Wellington residents unhappy with plans for apartments, commercial space near homes

WELLINGTON, Fla. - A several-year-old proposal to build townhouses and offices on an undeveloped rectangle of land bordering the Versailles community has been replaced with plans for apartments and commercial space - and on a far more intense scale than originally designed.

Wellington Parc, on the west side of State Road 7 about 1 mile south of Forest Hill Boulevard, would have 158 rental units and 65,000 square feet of office space on 16 acres.

The original project, formerly known as Wellington Pointe, had been approved in 2006 for 92 townhouses and 31,830 square feet of office space. It didn't have any commercial space.

"The increases here are just too large," Versailles resident Mike Grassi said. "If this development goes through as proposed, it's going to have a tremendous negative impact not only on the quality of life there but also on the home values."

Grassi, whose property is adjacent to Wellington Parc, bought his home two years ago based on the developer's original plans.

"That wasn't upsetting to me at all," Grassi said. "That was somewhat consistent with the nature of our community. We purchased our home based on that."

The Versailles Homeowner's Association, representing 450 homes, is fighting the project, which will border about 40 homes.

"A lot of these people put their life savings into these homes," association president Sal Van Casteren said. "This is another case of the builder who wants to come in and bulldoze for maximum profit."

When Wellington Parc owners - WPI, LLC and SB Wellington, LLC - submitted their original plans, Wellington's comprehensive plan allowed residential density in mixed-use projects to be calculated differently from how it can be calculated now. In 2006, the owners could have had up to 115 homes, though they asked for fewer. In 2008 the comprehensive plan, which dictates land-use guidelines, changed allowing for up to 158 homes.

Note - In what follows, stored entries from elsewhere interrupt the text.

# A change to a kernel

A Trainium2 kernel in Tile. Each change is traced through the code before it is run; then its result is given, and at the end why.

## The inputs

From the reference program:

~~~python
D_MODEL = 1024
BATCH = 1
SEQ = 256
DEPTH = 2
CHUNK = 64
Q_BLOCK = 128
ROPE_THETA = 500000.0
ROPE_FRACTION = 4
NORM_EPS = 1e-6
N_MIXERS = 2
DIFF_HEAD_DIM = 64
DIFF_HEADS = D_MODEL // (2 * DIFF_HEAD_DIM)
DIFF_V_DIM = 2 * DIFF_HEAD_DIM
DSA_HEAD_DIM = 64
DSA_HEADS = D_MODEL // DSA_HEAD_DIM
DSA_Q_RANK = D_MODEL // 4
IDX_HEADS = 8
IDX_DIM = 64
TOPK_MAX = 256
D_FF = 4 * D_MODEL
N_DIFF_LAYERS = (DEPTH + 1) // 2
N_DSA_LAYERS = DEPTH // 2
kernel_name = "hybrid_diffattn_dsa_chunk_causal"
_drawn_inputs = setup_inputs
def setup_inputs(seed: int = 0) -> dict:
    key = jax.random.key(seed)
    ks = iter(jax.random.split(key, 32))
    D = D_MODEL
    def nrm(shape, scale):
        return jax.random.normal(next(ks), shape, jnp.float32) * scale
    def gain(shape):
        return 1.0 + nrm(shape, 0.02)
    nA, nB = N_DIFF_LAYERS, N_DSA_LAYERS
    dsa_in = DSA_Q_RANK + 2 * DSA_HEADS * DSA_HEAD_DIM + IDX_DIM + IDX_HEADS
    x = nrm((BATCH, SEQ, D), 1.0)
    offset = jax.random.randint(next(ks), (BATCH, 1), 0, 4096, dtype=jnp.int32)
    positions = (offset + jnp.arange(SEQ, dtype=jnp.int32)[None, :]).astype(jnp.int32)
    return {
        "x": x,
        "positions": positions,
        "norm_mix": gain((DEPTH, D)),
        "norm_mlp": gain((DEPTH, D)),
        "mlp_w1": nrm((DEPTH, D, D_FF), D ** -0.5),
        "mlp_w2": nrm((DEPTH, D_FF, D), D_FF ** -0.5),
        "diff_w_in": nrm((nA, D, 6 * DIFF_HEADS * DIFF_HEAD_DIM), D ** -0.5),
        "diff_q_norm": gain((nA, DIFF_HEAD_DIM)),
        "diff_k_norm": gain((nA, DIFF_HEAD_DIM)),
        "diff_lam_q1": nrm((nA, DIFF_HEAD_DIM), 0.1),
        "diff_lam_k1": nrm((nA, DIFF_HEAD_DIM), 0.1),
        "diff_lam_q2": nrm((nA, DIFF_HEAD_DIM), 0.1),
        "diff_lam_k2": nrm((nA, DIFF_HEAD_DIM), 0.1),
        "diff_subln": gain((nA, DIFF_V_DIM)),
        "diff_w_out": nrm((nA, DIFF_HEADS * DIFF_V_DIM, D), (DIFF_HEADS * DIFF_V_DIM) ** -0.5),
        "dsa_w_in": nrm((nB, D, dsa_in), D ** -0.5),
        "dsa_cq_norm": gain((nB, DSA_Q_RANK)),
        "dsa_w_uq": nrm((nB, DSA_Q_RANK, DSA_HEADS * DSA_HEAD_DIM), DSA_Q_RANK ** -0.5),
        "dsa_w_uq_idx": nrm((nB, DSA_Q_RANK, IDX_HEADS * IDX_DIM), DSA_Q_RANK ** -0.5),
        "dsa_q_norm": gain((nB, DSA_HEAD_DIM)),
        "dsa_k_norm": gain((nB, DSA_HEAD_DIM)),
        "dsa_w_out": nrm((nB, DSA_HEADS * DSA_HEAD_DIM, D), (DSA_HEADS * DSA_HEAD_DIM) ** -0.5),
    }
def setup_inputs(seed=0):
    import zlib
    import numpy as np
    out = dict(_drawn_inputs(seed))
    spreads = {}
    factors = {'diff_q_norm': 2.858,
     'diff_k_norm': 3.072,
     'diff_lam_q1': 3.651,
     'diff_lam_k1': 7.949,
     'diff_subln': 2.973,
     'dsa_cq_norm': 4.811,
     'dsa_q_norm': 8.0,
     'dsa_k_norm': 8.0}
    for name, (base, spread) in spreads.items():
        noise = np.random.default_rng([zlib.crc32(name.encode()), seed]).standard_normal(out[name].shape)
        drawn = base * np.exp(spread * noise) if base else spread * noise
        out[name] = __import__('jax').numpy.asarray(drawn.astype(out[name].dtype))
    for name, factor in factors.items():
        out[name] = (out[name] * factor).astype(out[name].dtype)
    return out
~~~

It's unclear why the developers changed the project from owned to rental units, or why they shifted from office to commercial space and doubled the amount. Eleanor Halperin, a lawyer representing the developer, declined a call to discuss the new proposal.

The village's planning and zoning board is scheduled to consider the new application Sept. 5. The board had expected to hear the proposal this month, but developers requested it be postponed so they could address Wellington staff recommendations.

About 50 Versailles residents, along with a lawyer representing their homeowner association, turned up for the May 2 hearing and were dismayed with its delay.

Village staff has recommended that the apartment buildings reach no higher than three stories and are at least 100 feet from the western property line. Also, none of the structures within 100 feet of the western property line can be taller than 25 feet, staff recommended.

Wellington Parc, in conjunction with two other projects, Wellington Charter School and Palomino Executive Park, would warrant a traffic light at the intersection of State Road 7 and Palomino Drive, according to a Wellington staff report.